Trunk accelerations of young (n = 27, age: 21.6) and older adults (n = 26, age: 68.9) were recorded for 3 min in four conditions: walking up and down a university hallway on a track of 10 m; walking on a specified path, including turns, in a university hallway; walking outside on a specified path on a pavement including turns; and walking on a treadmill. Factor analysis was used to reduce 27 computed gait measures to five independent gait domains. A multivariate analysis of variance was used to examine the effects of age and walking condition on these gait domains.
Factor analysis yielded 5 gait domains: variability, pace, stability, time & frequency, complexity, explaining 64% of the variance in 27 gait outcomes. Walking conditions affected all gait domains (p < 0.01) but age only affected the time & frequency domain (p < 0.05). Age and walking conditions differently affected the domains variability, stability, time & frequency. The largest age-differences occurred mainly during straight walking in a hallway (variability: 31% higher in older adults), or during treadmill walking (stability: 224% higher, time&frequency: 120% lower in older adults).

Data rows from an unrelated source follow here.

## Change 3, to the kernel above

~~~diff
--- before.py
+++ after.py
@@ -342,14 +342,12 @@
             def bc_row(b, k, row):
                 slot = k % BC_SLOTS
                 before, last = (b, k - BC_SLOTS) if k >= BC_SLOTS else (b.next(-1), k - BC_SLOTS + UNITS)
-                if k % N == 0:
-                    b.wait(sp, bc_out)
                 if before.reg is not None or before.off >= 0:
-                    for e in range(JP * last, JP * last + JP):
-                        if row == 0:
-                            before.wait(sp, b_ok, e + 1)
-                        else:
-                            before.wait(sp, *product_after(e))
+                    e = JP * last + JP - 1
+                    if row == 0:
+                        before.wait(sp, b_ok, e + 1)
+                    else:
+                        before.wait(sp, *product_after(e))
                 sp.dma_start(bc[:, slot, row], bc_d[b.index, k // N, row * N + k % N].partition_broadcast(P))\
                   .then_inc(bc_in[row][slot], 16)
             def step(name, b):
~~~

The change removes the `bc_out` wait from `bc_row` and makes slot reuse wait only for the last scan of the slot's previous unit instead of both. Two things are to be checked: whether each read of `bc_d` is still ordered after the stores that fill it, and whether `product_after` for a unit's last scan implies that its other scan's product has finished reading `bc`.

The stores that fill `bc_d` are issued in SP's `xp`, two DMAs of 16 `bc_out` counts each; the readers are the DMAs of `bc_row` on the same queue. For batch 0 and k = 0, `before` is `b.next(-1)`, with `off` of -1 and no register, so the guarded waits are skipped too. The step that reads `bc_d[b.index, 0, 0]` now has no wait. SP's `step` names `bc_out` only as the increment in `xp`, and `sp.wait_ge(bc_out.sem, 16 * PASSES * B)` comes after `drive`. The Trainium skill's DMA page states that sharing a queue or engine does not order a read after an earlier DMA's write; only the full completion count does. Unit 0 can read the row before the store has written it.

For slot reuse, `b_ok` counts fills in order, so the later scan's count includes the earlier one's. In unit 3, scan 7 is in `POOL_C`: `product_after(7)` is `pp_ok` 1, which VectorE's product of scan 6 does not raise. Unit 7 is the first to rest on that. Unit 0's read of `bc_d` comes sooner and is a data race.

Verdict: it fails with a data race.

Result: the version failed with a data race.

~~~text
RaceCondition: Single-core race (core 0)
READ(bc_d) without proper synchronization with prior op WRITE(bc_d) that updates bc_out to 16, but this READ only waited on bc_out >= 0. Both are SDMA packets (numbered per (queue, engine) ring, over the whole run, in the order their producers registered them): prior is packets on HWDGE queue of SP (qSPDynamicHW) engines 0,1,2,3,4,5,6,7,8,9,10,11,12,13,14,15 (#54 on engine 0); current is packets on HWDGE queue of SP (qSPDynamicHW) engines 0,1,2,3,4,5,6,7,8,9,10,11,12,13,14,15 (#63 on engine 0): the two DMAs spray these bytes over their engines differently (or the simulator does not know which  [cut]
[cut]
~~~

Walking conditions affect all domains of gait independent of age. Treadmill walking and walking on a straight path in a hallway, were the most constrained walking conditions in terms of limited possibilities to adjust step characteristics. The age by condition interaction suggests that for the gait domains variability, stability, and time & frequency, the most constrained walking conditions seem to magnify the age-differences in gait.
在类似于日常生活行走的受控条件下分析步态可以克服在不受控制的真实世界条件下进行步态分析的局限性。这样的分析可能有助于确定一种放大步态随年龄变化的行走条件。因此,本研究的目的是确定年龄和行走条件对步态表现的影响。
记录 27 名年轻(年龄:21.6)和 26 名老年(年龄:68.9)成年人在 4 种条件下 3 分钟的躯干加速度:在 10m 的轨道上在大学走廊上上下行走;在大学走廊上按照特定路径行走,包括转弯;在包括转弯的大学走廊外的人行道上行走;以及在跑步机上行走。使用因子分析将 27 个计算出的步态测量值减少到 5 个独立的步态域。使用多元方差分析来检查年龄和行走条件对这些步态域的影响。
因子分析产生了 5 个步态域:变异性、步速、稳定性、时间和频率、复杂性,解释了 27 个步态结果中 64%的方差。行走条件影响所有步态域(p<0.01),但年龄仅影响时间和频率域(p<0.05)。年龄和行走条件对变异性、稳定性、时间和频率域有不同的影响。最大的年龄差异主要发生在走廊内的直走(变异性:老年人高出 31%),或在跑步机上行走(稳定性:老年人高出 224%,时间和频率:老年人低 120%)。
行走条件独立于年龄影响所有步态域。跑步机行走和在走廊内直行走是限制调整步幅特征可能性的最受限行走条件。年龄与条件的相互作用表明,对于变异性、稳定性和时间和频率这三个步态域,最受限的行走条件似乎会放大步态随年龄的差异。